Embora as disparidades salariais de gênero e a segregação do trabalho persistissem e, embora os comunistas nunca tenham reformado completamente o patriarcado doméstico, as mulheres comunistas gozaram de um grau de auto-suficiência que poucas mulheres ocidentais poderiam ter imaginado. As mulheres do bloco oriental não precisavam se casar, ou fazer sexo, por dinheiro. O estado socialista encontrou suas necessidades básicas e países como a Bulgária, a Polônia, a Hungria, a Tchecoslováquia e a Alemanha Oriental comprometeram recursos adicionais para apoiar mães solteiras, divorciadas e viúvas. Com as notáveis ​​exceções da Romênia, da Albânia e da União Soviética de Stalin, a maioria dos países da Europa Oriental garantiu o acesso à educação sexual e ao aborto.
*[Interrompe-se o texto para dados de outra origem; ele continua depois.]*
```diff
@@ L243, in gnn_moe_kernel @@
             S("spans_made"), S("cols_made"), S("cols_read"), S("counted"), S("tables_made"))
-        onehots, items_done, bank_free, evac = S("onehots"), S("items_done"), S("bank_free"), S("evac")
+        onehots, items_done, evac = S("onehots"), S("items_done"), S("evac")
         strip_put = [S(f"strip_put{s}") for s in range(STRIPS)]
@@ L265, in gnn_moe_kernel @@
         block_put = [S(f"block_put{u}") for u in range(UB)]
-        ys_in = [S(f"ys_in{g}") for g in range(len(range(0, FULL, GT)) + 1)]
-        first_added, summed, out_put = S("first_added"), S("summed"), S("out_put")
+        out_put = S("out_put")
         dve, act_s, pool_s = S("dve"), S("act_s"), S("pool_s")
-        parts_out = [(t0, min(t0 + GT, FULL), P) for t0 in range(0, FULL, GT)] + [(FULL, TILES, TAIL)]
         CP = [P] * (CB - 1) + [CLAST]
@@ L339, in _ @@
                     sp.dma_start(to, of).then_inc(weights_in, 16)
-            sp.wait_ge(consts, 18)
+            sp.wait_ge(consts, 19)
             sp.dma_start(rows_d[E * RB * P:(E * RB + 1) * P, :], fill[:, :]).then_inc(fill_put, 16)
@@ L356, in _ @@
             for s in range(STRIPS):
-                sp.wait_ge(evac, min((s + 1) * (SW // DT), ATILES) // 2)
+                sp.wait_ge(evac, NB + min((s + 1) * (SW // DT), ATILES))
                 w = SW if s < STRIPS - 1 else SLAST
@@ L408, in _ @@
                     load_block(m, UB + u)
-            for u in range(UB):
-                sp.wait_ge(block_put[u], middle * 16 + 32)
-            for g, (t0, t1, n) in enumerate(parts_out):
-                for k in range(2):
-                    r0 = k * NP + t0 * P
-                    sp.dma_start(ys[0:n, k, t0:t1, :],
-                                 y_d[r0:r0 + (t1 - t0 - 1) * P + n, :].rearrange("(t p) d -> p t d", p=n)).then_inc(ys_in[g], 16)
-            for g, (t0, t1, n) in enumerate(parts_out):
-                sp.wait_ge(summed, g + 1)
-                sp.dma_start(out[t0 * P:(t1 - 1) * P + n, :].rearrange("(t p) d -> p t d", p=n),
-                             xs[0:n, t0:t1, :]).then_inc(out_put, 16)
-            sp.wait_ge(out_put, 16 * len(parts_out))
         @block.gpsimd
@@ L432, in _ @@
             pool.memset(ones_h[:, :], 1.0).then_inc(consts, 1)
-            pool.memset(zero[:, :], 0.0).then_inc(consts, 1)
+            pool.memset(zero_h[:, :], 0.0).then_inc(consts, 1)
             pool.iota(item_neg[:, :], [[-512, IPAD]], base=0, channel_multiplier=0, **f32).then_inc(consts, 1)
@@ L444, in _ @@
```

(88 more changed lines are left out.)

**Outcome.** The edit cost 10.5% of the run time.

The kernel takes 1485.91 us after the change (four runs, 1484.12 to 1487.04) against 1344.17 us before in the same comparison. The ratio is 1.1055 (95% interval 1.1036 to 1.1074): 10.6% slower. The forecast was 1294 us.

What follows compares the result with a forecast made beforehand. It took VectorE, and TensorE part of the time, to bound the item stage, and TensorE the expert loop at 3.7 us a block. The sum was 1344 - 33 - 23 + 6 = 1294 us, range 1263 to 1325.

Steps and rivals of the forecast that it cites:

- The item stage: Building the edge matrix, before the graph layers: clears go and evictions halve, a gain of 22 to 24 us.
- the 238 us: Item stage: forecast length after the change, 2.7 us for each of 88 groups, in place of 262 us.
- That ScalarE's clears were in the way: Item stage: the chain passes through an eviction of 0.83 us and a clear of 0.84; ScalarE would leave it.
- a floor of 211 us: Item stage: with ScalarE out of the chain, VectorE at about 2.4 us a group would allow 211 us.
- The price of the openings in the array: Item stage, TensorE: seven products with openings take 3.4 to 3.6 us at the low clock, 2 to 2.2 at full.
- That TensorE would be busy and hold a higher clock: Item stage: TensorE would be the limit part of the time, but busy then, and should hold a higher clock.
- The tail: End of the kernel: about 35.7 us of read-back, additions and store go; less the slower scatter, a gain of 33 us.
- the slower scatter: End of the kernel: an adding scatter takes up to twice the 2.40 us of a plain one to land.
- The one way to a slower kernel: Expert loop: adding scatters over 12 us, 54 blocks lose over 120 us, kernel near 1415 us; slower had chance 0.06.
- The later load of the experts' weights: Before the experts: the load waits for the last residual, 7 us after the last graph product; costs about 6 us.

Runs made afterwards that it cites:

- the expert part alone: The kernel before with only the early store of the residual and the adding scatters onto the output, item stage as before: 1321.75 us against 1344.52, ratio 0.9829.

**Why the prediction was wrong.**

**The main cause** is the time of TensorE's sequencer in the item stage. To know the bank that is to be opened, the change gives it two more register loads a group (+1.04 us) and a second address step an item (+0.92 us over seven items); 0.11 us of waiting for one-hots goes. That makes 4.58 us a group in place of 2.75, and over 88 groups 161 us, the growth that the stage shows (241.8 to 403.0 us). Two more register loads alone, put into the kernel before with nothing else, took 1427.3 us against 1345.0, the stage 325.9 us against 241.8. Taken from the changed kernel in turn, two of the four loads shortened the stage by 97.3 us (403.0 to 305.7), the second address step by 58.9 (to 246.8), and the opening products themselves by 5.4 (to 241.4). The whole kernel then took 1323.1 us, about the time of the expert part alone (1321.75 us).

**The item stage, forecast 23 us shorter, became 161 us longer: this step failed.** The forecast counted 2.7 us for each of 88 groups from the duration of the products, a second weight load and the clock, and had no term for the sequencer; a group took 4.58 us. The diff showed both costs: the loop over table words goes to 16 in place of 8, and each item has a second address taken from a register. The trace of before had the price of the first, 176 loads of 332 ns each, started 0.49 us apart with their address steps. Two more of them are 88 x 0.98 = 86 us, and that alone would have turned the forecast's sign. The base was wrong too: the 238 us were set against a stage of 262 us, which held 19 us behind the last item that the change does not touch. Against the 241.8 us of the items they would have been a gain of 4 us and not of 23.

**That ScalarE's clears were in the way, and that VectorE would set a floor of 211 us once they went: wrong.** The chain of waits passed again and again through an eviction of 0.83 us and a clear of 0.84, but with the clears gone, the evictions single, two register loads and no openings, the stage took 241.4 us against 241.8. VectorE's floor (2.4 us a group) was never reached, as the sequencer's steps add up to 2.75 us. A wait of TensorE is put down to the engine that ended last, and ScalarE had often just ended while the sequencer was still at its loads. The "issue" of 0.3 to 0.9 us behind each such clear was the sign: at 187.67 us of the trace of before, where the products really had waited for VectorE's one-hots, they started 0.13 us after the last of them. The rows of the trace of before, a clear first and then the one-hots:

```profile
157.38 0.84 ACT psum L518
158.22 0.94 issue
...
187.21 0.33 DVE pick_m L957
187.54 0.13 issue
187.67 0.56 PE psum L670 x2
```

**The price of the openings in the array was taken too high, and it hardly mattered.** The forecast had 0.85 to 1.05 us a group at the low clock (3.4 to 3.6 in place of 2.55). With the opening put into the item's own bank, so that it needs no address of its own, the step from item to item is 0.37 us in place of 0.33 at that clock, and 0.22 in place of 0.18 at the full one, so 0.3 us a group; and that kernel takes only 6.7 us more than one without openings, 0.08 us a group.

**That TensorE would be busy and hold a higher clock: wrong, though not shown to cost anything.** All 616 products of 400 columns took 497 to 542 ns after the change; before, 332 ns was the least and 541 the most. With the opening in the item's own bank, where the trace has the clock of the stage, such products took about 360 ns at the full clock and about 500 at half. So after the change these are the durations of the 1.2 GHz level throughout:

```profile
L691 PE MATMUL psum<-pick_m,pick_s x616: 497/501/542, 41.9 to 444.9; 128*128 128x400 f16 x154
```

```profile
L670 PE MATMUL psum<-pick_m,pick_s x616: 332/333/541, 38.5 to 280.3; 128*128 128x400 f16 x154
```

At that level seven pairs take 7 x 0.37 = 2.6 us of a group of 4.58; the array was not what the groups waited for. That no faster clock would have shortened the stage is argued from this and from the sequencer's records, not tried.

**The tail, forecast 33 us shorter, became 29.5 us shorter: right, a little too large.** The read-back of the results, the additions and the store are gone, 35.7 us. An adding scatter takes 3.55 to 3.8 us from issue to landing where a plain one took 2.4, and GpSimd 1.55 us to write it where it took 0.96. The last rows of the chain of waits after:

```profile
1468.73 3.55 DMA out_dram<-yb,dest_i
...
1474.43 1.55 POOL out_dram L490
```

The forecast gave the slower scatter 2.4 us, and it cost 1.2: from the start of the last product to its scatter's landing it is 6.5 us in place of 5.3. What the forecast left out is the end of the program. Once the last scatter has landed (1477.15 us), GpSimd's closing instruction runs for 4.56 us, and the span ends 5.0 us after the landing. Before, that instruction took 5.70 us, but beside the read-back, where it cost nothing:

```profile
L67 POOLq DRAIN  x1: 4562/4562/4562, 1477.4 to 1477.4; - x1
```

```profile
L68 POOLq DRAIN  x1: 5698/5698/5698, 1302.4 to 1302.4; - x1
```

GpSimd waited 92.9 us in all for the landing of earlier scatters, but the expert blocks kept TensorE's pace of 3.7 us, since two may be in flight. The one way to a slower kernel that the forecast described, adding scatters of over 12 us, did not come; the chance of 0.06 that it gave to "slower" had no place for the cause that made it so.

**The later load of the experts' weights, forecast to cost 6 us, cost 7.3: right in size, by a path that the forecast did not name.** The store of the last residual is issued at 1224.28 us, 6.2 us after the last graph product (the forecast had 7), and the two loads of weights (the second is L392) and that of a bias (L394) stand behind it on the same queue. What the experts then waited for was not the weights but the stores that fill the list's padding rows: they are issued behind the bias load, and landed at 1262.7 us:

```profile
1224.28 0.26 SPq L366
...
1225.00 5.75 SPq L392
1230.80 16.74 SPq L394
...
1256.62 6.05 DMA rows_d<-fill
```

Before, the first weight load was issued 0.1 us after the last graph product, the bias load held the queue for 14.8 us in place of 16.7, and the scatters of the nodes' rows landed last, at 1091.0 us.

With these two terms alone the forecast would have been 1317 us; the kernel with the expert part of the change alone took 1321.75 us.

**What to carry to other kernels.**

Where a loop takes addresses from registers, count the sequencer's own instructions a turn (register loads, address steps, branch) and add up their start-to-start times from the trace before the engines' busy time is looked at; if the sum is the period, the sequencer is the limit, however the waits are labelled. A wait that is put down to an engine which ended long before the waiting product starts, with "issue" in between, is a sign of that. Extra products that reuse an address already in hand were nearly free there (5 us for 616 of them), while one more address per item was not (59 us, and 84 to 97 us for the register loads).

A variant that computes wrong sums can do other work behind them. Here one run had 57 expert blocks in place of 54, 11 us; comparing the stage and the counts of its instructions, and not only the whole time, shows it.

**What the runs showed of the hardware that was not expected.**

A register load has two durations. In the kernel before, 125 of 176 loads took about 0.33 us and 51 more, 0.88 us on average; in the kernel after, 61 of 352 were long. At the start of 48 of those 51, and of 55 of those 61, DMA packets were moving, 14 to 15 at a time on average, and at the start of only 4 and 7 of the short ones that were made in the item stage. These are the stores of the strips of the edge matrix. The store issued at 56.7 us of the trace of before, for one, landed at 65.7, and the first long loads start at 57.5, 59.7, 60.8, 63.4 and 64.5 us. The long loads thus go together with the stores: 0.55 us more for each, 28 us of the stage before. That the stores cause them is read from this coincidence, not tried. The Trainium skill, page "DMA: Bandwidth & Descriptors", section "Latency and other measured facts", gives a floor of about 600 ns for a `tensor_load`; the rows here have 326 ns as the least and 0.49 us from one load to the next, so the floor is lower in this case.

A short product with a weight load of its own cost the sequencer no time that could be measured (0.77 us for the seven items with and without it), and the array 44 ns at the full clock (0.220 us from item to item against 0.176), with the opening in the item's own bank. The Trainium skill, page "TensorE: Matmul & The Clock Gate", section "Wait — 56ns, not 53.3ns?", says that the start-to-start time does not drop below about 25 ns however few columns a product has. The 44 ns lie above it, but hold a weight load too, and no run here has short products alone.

Isso reduziu os custos sociais da gravidez acidental e reduziu os custos de oportunidade de se tornar mãe.

Algumas feministas liberais no Ocidente reconheceram com relutância essas realizações, mas criticaram as conquistas do socialismo estatal, porque elas não emergiram de movimentos de mulheres independentes, mas representaram um tipo de emancipação verticalizada. Muitas feministas acadêmicas hoje celebram a escolha, mas também abraçam um relativismo cultural ditado pelos imperativos da interseccionalidade. Qualquer programa político de cima para baixo, que procure impor um conjunto universalista de valores, como a igualdade de direitos para as mulheres, está seriamente fora de moda.

Infelizmente, o resultado é que muitos dos avanços da libertação das mulheres, conseguidos nos países que integraram o Pacto de Varsóvia, foram perdidos ou revertidos. A filha adulta de Dona Durcheva e a jovem Daniela Gruber agora lutam para resolver os problemas da vida profissional que os governos comunistas resolveram para suas mães, no passado.
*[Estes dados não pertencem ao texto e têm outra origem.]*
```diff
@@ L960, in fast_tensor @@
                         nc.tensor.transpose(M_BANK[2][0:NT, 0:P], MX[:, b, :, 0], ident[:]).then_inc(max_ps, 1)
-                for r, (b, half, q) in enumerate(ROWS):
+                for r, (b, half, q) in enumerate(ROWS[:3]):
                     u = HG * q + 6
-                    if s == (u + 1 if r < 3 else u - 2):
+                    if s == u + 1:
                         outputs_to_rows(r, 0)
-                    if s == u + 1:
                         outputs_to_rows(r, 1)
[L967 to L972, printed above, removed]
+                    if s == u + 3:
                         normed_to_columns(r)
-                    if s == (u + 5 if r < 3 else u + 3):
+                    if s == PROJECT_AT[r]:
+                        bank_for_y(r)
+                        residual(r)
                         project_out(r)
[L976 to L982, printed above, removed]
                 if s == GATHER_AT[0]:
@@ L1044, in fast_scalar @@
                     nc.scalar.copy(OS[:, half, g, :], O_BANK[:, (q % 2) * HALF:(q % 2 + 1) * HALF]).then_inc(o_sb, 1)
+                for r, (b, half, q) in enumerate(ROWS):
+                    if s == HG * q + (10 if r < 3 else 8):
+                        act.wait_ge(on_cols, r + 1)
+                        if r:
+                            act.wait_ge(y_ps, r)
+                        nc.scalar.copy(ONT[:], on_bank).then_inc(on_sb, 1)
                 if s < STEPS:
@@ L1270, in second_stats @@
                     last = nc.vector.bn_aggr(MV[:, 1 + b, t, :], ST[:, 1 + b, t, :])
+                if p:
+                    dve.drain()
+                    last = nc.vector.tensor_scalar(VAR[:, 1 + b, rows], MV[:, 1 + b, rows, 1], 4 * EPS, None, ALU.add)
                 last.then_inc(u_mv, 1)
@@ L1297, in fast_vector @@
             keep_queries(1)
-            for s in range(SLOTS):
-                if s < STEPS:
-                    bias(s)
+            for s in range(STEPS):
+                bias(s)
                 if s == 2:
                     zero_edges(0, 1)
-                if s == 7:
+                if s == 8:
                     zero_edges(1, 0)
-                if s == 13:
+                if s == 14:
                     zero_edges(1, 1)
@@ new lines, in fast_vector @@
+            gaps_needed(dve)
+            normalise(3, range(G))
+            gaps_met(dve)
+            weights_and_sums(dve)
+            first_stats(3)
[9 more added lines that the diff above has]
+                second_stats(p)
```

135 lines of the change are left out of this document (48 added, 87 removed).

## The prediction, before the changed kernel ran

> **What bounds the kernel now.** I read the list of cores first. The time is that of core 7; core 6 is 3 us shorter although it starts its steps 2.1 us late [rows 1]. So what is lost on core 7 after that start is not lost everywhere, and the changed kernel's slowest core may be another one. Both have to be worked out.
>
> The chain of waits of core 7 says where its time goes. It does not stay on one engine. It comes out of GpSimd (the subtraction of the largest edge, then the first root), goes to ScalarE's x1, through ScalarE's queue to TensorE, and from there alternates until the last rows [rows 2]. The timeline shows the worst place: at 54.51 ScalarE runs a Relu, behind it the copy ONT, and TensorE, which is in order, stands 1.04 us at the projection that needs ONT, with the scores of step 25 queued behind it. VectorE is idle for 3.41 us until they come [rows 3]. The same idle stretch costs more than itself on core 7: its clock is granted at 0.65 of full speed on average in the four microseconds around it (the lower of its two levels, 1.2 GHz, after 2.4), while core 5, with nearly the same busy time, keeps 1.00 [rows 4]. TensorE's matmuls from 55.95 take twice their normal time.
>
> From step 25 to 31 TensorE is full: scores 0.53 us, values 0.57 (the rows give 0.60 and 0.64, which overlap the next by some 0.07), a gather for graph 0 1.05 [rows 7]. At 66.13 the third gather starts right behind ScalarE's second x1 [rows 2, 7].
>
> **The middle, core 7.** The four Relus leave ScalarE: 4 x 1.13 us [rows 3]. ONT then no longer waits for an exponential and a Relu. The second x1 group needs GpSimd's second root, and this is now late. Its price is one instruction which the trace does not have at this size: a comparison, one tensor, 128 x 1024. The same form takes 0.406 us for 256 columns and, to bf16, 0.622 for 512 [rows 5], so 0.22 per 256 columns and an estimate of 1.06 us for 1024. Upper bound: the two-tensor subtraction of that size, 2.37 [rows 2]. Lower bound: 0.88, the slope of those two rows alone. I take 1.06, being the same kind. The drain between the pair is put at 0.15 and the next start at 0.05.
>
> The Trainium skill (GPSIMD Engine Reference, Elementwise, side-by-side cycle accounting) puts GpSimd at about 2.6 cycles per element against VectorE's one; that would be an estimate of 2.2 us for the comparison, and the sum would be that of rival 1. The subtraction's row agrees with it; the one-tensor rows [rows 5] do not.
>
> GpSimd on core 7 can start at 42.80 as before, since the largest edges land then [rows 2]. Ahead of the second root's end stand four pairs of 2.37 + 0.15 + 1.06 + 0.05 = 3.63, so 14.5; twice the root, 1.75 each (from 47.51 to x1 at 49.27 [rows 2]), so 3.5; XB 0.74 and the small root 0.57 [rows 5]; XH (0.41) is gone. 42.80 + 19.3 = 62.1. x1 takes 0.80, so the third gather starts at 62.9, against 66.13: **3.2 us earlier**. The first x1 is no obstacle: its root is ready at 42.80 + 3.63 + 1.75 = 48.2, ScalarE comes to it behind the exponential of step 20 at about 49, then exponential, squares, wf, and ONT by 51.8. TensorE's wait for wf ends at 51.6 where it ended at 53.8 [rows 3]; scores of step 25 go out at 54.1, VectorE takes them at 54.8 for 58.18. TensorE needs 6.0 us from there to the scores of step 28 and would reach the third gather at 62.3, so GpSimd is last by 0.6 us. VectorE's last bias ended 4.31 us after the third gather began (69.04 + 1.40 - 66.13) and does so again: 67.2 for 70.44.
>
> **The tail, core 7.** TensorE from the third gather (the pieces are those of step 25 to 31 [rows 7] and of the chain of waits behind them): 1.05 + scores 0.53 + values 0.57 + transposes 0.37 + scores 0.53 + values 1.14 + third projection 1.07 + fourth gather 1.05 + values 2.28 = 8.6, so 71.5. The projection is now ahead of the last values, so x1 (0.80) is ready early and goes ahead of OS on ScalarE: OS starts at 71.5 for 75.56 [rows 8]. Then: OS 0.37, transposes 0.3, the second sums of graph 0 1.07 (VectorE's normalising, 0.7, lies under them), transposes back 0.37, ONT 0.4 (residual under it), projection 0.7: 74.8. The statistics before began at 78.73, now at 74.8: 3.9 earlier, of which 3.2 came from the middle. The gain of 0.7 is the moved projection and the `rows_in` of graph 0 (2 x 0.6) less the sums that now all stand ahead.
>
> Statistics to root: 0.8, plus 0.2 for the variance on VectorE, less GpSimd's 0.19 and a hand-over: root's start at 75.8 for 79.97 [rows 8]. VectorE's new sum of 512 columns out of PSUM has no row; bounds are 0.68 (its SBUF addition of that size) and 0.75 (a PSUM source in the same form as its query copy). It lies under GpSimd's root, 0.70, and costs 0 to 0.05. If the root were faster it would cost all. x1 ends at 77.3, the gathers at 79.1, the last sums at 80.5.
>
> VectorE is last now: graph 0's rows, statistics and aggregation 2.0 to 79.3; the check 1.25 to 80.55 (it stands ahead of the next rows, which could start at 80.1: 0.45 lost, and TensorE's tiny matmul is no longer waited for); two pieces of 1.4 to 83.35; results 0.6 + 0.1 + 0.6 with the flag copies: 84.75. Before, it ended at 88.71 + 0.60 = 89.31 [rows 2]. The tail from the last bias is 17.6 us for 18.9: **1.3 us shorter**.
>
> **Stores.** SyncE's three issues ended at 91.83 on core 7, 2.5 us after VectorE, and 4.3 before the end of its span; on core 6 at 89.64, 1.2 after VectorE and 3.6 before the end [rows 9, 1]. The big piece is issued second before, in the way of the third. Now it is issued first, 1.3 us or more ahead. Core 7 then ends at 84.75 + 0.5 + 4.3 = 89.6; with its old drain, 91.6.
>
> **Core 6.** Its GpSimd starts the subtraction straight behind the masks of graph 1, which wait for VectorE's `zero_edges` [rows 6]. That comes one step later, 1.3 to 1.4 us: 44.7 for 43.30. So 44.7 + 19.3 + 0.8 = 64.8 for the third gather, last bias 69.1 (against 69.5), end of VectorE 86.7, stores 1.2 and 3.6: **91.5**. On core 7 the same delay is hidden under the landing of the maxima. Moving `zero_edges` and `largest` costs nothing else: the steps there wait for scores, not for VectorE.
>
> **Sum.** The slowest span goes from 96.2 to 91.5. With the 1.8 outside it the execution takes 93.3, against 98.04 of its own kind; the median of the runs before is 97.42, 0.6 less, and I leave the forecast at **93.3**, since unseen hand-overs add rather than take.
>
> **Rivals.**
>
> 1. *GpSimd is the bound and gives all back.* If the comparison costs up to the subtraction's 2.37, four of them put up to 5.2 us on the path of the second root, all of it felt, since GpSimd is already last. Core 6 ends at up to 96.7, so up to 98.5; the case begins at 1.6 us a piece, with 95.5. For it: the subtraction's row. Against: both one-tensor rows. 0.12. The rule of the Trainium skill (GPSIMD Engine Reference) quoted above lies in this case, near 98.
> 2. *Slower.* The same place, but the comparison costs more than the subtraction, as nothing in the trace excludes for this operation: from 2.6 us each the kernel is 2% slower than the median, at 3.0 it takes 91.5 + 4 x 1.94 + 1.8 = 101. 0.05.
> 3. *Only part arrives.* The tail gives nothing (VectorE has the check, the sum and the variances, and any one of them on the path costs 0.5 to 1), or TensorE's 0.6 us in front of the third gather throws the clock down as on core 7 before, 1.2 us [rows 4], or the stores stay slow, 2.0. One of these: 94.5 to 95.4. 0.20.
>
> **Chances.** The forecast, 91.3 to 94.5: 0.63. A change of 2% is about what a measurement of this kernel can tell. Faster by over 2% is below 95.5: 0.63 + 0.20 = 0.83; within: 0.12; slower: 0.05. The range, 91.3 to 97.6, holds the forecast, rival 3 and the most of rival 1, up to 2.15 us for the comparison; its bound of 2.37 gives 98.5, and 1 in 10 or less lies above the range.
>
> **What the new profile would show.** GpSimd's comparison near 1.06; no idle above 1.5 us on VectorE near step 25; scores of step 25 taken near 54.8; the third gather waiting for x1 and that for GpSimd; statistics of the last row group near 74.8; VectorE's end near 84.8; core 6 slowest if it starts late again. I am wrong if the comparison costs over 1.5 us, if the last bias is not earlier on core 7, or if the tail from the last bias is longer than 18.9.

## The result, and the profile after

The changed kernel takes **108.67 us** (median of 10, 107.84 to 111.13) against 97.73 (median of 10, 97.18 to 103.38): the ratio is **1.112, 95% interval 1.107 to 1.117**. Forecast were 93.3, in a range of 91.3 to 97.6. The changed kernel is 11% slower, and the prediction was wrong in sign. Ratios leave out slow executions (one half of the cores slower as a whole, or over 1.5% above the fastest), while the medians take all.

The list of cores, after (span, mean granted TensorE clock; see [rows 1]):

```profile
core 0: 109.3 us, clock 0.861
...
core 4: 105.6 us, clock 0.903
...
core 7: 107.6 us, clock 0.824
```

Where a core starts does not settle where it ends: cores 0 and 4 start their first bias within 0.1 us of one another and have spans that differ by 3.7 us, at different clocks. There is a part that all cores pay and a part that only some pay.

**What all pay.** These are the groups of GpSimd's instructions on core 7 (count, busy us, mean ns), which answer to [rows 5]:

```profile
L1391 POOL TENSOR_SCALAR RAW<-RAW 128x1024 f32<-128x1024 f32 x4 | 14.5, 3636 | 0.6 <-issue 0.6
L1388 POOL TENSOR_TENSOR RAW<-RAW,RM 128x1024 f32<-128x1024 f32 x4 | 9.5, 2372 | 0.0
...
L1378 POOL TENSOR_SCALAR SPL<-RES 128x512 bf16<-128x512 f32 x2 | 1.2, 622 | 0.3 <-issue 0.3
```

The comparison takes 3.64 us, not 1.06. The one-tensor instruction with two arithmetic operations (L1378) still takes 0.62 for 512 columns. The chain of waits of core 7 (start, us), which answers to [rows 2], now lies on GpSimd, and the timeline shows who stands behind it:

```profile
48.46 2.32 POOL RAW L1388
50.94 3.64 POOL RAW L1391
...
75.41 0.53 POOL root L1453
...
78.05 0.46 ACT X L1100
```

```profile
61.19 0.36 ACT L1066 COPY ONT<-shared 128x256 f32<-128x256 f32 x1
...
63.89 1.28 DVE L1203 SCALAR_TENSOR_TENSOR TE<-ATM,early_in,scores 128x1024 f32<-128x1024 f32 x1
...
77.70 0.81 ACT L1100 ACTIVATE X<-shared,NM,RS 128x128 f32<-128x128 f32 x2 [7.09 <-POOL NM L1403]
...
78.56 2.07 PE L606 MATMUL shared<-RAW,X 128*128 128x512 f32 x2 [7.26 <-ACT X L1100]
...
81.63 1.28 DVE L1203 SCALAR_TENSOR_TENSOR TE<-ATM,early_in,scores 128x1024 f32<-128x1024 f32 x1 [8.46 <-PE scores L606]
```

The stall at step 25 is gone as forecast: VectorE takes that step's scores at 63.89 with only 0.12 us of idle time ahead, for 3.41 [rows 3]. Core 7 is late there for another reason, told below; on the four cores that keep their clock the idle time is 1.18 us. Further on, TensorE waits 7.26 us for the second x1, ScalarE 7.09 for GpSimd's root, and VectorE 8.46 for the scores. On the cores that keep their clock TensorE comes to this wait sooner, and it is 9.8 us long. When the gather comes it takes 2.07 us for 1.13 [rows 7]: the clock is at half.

"A República me deu a minha liberdade", disse-me Dona Durcheva, referindo-se à República Popular da Bulgária. "A democracia retirou essa liberdade". [nota da Adelaide #2: acho que aqui ela devia ter dito "capitalismo", néam].

Quanto a Daniela Gruber, ela não tem ilusões sobre as brutalidades do comunismo da Alemanha Oriental; ela simplesmente deseja que hoje em dias "as coisas não fossem tão difíceis".

Porque elas defendiam a igualdade sexual -- no trabalho, no lar e no quarto -- e estavam dispostas a fazer dela uma imposição, as mulheres comunistas que ocupavam cargos no aparelho estatal poderiam ser chamadas de imperialistas culturais. Mas a libertação que elas impuseram transformaram radicalmente milhões de vidas em todo o mundo, incluindo as de muitas mulheres que ainda caminham entre nós como mães e avós de adultos nos atuais membros democráticos da União Européia. A insistência das camaradas sobre a intervenção do governo pode parecer pesada à nossa sensibilidade pós-moderna, mas às vezes as mudanças sociais necessárias - que logo se vê como a ordem natural das coisas - precisam de uma proclamação de emancipação de cima.